Entrambe mi hanno confermato che non si tratta di una mia percezione ma di un fatto concreto. “Popolazioni di aironi nidificanti si sono mantenute in Toscana con continuità, almeno negli ultimi due secoli”, mi dice Serena. “Ciò che è accaduto in alcuni momenti storici” – prosegue la naturalista – “è che la nidificazione ha avuto il carattere di semplice sopravvivenza di popolazioni perlopiù puntiformi, quindi non sempre visibili ai più”. Scopro che negli ultimi decenni si è assistito, però, ad un loro forte incremento. “Secondo dati della Regione Toscana” – aggiunge con precisione matematica Serena – “dal 1981 al 2010 siamo passati da 159 coppie nidificanti sul suolo toscano a 3704: un bel salto che giustifica la tua sensazione di un forte aumento”. Mi spiega poi che un simile balzo numerico significa anche una maggiore diffusione sul territorio, inclusa quella Valle del Serchio che percorro in lungo e in largo più volte a settimana. Ecco perché mi sembra che ce ne siano di più!

“C’è ancora molta discussione sul perché le specie animali, soprattutto volatili, abbiano queste variazioni di popolazione”, interviene Arianna. “Fattori come la caccia, anche solo per il disturbo che arreca, l’inquinamento, la distruzione degli habitat dove gli uccelli nidificano o svernano, l’utilizzo di sostanze chimiche in agricoltura e addirittura l’abbandono del pascolo montano, hanno provocato, e continuano a provocare, l’impoverimento delle comunità”, prosegue la biologa. “Se interveniamo su questi fattori si può favorire la crescita delle popolazioni” – continua Arianna – “ma non è né automatico né sempre prevedibile quello che accade”. Con la passione di sempre, mi spiega che nel caso in questione è stata fondamentale la tutela scaturita dalla Direttiva Comunitaria “Uccelli” in abbinamento ad alcune caratteristiche degli aironi. “Generalismo, ossia la capacità di spaziare nella scelta degli habitat e delle fonti di cibo, e opportunismo, ossia la capacità di sfruttare le risorse disponibili, sono le doti che fanno una specie vincente e i nostri aironi sono sicuramente dei vincenti”.
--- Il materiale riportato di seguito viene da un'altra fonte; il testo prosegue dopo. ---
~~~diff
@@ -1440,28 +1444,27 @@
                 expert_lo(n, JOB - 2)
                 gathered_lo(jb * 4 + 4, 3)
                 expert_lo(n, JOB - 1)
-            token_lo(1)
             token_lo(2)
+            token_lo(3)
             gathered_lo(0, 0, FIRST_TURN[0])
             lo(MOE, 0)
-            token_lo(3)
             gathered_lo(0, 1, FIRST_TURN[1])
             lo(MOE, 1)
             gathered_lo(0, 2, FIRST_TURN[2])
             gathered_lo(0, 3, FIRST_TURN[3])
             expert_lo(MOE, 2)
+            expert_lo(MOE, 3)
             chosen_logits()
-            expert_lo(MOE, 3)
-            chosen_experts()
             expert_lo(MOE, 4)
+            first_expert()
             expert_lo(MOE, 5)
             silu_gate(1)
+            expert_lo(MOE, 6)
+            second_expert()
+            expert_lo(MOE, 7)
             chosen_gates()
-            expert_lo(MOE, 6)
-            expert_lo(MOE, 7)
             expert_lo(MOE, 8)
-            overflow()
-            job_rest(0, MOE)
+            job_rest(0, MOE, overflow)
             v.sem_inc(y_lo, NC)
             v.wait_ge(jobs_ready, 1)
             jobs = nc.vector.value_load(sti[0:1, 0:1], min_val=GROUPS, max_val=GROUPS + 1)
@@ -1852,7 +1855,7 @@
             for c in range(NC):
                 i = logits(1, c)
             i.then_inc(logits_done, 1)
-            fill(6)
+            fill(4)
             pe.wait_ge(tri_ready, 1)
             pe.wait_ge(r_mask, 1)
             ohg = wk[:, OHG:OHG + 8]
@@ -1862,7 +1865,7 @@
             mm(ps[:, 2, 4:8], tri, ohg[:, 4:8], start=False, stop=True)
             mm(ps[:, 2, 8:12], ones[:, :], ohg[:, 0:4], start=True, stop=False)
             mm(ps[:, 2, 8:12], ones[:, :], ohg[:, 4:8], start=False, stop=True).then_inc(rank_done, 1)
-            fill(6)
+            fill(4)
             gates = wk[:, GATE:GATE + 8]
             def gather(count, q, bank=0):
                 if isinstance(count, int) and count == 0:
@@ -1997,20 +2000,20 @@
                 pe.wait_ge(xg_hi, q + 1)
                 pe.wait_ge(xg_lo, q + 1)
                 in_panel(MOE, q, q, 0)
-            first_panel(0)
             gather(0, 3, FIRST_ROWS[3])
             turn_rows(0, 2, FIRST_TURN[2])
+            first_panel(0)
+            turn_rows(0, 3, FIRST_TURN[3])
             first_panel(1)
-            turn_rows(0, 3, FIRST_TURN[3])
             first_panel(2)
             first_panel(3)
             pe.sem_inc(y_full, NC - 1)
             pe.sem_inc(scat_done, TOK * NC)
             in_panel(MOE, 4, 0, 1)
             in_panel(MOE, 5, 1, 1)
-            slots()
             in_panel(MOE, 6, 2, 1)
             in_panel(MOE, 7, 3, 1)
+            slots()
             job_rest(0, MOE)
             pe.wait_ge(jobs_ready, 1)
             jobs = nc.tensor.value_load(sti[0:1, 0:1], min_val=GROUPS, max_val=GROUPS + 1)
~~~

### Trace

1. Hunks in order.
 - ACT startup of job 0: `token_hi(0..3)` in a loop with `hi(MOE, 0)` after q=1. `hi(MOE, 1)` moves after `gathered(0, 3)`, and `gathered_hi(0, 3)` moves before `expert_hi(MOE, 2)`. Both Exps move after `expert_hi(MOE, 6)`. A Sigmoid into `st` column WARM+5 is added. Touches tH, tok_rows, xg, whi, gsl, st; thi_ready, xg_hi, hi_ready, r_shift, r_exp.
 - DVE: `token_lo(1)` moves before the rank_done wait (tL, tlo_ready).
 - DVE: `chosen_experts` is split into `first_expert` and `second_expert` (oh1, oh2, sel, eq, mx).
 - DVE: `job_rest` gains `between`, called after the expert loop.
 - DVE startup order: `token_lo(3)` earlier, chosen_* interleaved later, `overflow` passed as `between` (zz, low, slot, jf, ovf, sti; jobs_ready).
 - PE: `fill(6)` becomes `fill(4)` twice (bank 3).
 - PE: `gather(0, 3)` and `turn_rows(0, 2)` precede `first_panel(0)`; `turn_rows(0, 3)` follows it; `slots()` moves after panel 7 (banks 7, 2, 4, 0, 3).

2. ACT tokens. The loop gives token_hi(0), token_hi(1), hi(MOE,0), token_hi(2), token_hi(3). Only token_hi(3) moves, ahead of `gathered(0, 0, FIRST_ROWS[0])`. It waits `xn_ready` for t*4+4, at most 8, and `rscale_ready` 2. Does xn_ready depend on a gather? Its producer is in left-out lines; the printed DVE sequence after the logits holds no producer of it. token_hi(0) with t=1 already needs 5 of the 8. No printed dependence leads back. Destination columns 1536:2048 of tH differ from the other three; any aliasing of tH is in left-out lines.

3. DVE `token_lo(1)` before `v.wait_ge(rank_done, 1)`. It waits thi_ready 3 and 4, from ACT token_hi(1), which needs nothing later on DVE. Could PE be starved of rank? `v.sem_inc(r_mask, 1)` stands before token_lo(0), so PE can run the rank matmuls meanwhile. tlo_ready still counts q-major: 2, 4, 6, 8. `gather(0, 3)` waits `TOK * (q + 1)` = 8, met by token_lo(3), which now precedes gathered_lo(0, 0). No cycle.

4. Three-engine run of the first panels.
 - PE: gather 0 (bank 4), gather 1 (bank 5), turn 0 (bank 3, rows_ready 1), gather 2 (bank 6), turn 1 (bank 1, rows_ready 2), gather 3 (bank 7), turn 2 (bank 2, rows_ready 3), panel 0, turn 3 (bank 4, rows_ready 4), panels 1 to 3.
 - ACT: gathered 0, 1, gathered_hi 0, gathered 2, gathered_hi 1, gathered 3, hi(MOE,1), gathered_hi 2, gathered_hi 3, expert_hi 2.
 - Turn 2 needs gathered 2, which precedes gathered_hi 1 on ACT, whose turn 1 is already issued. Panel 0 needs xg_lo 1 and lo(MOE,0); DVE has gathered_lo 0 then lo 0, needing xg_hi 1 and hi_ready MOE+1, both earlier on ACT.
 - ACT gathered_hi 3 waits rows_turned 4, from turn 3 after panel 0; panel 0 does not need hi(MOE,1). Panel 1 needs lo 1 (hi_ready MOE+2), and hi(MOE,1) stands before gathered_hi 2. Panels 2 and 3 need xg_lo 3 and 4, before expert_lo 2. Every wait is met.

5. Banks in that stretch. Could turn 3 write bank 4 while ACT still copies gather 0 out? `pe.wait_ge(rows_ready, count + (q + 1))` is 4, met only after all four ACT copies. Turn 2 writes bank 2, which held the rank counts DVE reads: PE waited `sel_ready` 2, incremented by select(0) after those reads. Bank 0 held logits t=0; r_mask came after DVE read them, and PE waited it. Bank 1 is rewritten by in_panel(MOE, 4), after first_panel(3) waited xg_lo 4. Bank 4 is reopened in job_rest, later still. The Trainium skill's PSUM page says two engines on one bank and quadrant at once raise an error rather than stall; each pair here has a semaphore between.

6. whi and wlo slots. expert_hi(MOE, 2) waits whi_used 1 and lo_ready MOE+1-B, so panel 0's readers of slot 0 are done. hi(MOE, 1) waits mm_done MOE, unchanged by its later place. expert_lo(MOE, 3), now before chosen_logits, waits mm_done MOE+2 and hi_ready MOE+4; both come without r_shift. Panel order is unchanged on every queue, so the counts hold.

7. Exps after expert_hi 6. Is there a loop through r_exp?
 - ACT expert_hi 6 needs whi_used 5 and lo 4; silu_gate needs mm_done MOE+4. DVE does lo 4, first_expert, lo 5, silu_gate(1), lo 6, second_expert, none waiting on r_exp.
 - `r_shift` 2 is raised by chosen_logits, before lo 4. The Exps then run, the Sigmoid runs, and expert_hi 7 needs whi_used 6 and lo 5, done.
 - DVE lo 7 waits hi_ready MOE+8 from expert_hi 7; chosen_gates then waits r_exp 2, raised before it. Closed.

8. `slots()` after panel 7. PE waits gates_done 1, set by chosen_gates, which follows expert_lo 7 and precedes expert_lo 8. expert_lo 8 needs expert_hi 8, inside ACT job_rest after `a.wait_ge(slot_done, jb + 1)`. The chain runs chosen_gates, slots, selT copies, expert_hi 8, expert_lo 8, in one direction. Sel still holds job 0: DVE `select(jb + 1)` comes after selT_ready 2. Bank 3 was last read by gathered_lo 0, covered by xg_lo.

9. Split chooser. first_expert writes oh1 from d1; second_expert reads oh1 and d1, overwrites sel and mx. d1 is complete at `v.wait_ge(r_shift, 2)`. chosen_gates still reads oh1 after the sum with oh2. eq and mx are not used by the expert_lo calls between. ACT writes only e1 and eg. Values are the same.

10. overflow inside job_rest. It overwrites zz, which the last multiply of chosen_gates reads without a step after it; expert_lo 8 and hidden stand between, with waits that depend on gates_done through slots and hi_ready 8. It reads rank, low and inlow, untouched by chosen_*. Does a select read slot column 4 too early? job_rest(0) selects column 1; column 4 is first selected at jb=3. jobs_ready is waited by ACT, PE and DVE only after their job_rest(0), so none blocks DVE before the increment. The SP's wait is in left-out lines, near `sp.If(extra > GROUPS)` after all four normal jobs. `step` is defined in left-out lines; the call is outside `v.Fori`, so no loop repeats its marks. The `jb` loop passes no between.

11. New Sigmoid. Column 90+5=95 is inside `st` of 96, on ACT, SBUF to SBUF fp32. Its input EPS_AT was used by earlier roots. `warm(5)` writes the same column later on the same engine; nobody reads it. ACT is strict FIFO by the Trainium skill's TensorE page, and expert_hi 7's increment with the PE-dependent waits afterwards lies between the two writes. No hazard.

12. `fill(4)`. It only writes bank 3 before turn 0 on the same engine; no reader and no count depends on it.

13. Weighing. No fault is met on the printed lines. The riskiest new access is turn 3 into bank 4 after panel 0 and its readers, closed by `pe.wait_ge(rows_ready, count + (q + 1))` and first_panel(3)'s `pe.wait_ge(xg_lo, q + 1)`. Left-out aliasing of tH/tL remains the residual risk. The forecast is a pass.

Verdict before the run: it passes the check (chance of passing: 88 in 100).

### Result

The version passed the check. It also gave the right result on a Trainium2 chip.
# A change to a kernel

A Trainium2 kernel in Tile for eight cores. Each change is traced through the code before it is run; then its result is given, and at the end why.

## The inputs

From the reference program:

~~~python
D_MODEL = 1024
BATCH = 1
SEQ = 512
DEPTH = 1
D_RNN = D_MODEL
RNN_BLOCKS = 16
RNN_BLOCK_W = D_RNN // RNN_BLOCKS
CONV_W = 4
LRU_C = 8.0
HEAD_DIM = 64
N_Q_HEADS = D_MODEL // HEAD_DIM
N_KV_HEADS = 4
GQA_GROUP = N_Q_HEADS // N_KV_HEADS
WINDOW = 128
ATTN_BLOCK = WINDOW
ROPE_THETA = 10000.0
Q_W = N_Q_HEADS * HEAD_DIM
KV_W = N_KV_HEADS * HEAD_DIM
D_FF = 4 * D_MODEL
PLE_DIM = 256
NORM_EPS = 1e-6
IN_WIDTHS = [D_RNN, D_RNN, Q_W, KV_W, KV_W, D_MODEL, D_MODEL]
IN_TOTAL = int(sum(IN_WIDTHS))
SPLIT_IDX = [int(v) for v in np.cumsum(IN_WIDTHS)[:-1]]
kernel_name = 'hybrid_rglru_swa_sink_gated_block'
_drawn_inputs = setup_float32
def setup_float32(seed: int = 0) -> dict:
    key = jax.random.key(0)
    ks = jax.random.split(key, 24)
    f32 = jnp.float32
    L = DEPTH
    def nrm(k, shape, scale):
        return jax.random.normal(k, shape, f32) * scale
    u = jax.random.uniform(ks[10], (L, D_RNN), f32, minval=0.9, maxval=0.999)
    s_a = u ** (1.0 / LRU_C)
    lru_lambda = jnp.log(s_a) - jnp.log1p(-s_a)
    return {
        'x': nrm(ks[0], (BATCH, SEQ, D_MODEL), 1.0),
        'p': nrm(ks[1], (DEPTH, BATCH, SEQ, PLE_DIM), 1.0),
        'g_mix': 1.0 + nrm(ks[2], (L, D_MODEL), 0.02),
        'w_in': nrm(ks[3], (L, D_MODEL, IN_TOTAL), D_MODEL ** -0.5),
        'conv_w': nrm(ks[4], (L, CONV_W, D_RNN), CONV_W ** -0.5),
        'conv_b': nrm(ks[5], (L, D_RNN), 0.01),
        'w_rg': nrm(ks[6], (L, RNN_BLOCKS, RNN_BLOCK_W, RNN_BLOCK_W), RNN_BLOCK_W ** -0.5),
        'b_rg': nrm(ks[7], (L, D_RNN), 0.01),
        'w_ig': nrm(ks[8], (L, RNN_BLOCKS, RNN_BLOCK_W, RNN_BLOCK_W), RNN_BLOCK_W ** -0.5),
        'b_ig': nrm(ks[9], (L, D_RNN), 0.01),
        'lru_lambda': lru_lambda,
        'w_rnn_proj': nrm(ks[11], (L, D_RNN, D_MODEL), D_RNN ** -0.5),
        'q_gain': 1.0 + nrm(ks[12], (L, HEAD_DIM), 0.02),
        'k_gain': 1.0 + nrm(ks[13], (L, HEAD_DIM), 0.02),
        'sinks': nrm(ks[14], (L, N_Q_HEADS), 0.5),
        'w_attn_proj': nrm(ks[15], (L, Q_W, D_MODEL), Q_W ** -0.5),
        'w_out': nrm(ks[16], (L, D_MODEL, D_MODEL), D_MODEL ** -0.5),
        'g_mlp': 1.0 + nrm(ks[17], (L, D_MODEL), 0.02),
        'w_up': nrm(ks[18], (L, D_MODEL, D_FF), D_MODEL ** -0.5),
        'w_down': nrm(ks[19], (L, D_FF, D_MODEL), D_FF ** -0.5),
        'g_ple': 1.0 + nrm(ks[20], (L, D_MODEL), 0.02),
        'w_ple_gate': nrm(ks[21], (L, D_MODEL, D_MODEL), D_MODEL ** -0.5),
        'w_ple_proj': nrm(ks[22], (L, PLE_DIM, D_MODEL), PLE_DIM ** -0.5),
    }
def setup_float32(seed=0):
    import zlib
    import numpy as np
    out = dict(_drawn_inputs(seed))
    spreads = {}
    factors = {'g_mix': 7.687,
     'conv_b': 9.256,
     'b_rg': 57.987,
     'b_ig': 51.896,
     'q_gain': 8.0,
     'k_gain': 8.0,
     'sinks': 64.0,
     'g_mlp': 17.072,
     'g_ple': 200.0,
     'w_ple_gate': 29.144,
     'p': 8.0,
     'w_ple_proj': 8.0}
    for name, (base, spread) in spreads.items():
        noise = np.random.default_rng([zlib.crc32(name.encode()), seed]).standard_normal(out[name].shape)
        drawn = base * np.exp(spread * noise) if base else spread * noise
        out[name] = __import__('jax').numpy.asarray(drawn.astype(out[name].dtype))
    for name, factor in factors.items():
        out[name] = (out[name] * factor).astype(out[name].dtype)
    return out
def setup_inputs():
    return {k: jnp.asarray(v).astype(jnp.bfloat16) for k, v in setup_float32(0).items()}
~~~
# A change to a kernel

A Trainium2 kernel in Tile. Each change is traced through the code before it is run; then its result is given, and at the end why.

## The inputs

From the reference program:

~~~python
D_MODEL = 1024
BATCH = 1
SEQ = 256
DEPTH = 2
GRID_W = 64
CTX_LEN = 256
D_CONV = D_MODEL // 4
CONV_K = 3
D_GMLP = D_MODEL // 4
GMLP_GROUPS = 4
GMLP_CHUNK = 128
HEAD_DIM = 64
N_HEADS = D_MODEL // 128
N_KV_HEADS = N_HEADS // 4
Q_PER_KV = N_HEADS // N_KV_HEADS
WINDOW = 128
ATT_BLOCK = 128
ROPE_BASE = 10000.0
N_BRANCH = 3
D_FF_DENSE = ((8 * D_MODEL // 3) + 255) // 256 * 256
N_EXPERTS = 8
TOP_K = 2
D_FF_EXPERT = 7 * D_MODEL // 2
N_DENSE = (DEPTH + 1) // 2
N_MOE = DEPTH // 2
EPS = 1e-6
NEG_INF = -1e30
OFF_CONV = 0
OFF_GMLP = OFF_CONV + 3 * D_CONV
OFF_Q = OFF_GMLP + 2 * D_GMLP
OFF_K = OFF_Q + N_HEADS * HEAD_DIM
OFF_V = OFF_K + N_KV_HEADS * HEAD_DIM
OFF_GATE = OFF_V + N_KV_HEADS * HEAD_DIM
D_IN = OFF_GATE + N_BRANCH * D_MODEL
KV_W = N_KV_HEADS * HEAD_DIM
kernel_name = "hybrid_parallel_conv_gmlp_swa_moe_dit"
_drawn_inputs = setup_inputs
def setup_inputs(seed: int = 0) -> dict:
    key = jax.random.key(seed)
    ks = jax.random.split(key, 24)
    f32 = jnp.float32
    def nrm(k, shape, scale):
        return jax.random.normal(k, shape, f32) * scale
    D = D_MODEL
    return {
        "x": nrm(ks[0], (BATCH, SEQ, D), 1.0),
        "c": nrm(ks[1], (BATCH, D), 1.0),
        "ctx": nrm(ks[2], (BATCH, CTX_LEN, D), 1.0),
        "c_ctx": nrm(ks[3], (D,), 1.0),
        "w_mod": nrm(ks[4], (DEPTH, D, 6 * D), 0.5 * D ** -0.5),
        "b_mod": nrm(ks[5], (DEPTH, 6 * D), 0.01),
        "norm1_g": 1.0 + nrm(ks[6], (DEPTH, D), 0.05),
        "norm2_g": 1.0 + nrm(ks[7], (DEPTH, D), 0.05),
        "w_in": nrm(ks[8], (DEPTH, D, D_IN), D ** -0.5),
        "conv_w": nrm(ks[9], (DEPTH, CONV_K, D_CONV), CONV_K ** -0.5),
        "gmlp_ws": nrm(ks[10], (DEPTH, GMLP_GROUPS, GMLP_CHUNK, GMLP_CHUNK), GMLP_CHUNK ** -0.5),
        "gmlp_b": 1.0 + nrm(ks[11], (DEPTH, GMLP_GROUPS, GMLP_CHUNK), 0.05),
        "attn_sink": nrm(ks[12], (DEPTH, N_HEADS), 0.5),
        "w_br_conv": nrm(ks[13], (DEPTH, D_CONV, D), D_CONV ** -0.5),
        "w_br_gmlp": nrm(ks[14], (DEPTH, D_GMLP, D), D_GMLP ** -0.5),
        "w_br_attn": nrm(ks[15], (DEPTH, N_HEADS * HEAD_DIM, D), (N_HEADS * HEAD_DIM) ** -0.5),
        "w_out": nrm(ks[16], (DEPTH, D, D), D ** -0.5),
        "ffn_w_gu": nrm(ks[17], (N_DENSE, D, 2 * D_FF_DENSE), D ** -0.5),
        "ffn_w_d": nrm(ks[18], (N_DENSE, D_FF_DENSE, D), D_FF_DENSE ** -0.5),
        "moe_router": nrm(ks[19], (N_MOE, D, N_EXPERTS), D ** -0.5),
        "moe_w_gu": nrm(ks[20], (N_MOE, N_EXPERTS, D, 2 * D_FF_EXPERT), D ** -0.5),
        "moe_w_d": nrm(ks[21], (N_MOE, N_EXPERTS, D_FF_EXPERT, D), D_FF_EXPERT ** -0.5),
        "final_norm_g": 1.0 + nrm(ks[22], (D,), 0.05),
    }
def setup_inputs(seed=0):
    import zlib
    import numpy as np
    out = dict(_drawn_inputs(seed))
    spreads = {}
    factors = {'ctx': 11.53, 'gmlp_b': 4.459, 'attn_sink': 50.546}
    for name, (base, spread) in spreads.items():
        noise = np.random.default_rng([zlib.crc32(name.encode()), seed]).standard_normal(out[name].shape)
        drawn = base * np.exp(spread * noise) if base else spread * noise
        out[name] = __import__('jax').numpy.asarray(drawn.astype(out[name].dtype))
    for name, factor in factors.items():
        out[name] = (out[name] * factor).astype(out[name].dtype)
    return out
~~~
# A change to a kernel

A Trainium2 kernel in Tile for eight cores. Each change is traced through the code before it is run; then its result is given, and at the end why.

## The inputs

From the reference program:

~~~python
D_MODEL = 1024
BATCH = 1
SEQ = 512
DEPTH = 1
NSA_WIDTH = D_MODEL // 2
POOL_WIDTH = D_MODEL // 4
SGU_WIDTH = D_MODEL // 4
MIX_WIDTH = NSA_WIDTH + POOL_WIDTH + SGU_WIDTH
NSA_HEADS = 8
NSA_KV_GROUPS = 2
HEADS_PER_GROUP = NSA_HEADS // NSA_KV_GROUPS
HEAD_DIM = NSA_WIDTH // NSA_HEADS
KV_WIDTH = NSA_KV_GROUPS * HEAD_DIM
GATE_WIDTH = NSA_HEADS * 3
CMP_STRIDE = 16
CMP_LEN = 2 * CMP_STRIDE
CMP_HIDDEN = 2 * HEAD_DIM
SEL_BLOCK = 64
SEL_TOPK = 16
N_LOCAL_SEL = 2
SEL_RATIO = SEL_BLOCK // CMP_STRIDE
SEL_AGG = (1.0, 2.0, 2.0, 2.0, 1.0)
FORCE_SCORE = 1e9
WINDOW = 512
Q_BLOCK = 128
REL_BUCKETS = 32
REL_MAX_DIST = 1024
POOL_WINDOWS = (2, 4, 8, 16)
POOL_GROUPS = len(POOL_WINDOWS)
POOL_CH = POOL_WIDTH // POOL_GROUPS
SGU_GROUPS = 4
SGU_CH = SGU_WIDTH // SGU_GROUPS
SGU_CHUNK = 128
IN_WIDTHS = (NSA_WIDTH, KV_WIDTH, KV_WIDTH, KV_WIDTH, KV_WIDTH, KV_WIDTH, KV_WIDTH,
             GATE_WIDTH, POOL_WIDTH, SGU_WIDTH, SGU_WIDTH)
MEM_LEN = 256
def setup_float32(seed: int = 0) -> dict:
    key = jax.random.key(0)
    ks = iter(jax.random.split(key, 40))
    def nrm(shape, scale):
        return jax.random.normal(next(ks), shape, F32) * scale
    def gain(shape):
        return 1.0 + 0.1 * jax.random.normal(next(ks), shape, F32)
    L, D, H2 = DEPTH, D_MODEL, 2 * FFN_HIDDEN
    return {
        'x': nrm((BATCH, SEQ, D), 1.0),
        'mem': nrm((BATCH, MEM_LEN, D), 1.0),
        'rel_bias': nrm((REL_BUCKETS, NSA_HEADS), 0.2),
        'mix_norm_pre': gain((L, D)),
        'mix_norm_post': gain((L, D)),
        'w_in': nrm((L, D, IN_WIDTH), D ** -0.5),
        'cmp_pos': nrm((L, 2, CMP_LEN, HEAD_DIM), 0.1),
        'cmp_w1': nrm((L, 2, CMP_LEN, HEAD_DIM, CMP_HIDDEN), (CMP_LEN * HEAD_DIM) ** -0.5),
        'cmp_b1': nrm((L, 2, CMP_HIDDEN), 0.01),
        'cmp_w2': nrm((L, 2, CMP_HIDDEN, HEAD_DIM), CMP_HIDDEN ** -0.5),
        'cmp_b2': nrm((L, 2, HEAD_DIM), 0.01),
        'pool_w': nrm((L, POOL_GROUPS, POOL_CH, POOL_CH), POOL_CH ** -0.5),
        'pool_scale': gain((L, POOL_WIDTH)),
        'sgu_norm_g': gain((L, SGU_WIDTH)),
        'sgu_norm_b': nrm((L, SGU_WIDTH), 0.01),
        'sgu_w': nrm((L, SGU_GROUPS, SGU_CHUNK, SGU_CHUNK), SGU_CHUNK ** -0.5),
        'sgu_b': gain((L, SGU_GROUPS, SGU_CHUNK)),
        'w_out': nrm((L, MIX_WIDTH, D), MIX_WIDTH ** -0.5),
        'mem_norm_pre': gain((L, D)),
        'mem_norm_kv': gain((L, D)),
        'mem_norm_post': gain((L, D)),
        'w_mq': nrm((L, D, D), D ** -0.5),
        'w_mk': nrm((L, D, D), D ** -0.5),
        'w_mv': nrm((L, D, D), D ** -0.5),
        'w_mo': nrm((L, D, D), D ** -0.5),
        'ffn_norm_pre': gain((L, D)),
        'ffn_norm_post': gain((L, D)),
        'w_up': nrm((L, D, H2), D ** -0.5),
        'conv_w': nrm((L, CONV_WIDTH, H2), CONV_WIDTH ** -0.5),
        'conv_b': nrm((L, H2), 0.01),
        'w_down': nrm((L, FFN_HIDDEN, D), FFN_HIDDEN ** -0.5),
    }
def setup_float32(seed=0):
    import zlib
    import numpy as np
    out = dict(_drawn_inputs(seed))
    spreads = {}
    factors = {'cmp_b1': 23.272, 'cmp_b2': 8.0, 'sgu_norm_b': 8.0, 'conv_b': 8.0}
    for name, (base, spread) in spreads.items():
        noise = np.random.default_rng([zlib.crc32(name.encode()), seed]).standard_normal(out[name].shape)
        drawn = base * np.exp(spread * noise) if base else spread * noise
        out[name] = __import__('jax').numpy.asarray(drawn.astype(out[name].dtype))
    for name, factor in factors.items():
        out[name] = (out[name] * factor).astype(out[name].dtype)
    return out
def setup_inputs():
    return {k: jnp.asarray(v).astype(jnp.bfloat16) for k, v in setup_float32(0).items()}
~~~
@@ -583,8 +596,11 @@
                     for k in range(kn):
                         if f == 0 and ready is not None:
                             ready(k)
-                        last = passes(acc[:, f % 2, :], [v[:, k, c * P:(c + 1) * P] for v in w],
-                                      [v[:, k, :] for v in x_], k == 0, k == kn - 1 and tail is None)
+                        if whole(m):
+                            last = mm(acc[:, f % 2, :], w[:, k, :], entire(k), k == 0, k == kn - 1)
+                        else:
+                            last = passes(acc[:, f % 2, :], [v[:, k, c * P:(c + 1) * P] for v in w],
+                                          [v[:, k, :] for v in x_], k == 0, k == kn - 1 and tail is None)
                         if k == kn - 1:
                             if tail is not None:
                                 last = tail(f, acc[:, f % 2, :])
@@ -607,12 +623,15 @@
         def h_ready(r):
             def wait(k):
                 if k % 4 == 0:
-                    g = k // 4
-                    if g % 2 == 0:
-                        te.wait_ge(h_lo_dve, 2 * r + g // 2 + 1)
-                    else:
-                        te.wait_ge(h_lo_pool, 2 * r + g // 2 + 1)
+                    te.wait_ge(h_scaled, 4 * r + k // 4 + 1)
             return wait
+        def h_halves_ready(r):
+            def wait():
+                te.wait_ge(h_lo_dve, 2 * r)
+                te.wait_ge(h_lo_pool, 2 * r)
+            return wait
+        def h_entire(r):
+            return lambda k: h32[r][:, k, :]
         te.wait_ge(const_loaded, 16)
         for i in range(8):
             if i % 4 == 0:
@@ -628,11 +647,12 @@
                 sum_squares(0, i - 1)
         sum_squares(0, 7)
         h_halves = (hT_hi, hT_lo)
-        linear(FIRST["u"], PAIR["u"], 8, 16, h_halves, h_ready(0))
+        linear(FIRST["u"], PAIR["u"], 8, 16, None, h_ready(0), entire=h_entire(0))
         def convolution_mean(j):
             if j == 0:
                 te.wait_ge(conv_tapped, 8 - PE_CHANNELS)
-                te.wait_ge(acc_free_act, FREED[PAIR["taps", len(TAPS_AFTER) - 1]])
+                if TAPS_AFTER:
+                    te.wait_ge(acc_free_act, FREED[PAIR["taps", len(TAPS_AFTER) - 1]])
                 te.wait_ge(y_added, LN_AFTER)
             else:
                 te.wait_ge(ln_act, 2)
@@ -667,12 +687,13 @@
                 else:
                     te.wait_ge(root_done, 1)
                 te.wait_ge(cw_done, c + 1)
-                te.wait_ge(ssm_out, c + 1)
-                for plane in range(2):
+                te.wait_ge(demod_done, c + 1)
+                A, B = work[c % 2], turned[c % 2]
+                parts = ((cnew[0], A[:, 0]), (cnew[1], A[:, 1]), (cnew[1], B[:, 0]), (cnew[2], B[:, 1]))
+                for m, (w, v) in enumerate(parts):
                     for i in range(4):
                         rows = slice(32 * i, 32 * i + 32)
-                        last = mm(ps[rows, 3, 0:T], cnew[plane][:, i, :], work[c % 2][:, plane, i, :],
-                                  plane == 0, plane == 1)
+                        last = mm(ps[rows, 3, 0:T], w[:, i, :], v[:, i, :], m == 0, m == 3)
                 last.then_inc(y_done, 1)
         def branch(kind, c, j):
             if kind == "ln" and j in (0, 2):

E le cicogne di cui mia figlia Luna auspica l’invasione? Mentre ascolto le mie due esperte comprendo che la situazione è ben diversa e più complessa. Le cicogne non sono generaliste ed opportuniste, non si affiancheranno agli ardeidi nella predazione del gambero killer, un adattamento che, oltre a favorire gli aironi, aiuta a mantenere un equilibrio biologico in aree turbate proprio dalla colonizzazione di questo crostaceo esotico.

“La sopravvivenza della cicogna non è legata all’espansione delle aree umide avvenuta negli ultimi decenni, fattore che favorisce gli aironi” – mi dice Serena – “e la rotta di migrazione sulla nostra penisola non è la preferenziale, né quella più sicura. Prima della legge sulla caccia le cicogne venivano abbattute e recenti fatti di cronaca non invitano certo la cicogna a percorrere l’autostrada italiana durante le migrazioni”. Mi vengono in mente giusto i casi di abbattimento di un’aquila e di alcuni ibis avvenuti proprio in Toscana.

“In questi casi sono fondamentali i progetti di reintroduzione”, incalza Arianna. “Questi progetti hanno permesso negli ultimi anni anche in Toscana la nidificazione di alcune coppie, come accade a Fucecchio, a Cascina e a Porcari. Le cicogne allevate sono tornate intorno al luogo dove sono nate e hanno costruito il loro nido, talvolta accoppiandosi con successo con individui selvatici e i loro figli probabilmente torneranno negli anni a venire a nidificare nello stesso luogo”, conclude.

Ormai ho capito abbastanza: vedere i nidi di cicogna su comignoli e campanili non sarà facile. Non lo sarà perché dipende da questi importanti progetti che in anni di (cieca) spending review potranno non essere una priorità. Non lo sarà perché non basta un generalizzato miglioramento delle condizioni ambientali ma ci vuole un qualcosa in più che non è nemmeno facile definire. Stasera lo spiegherò a Luna ma sono sicuro che noi fantasticheremo di una Toscana invasa da maestose cicogne. Lo faremo convinti che qualche adulto da grande cercherà di realizzare i sogni di quando era bambino… e io ho una gran fiducia nei bambini che sognano le cicogne!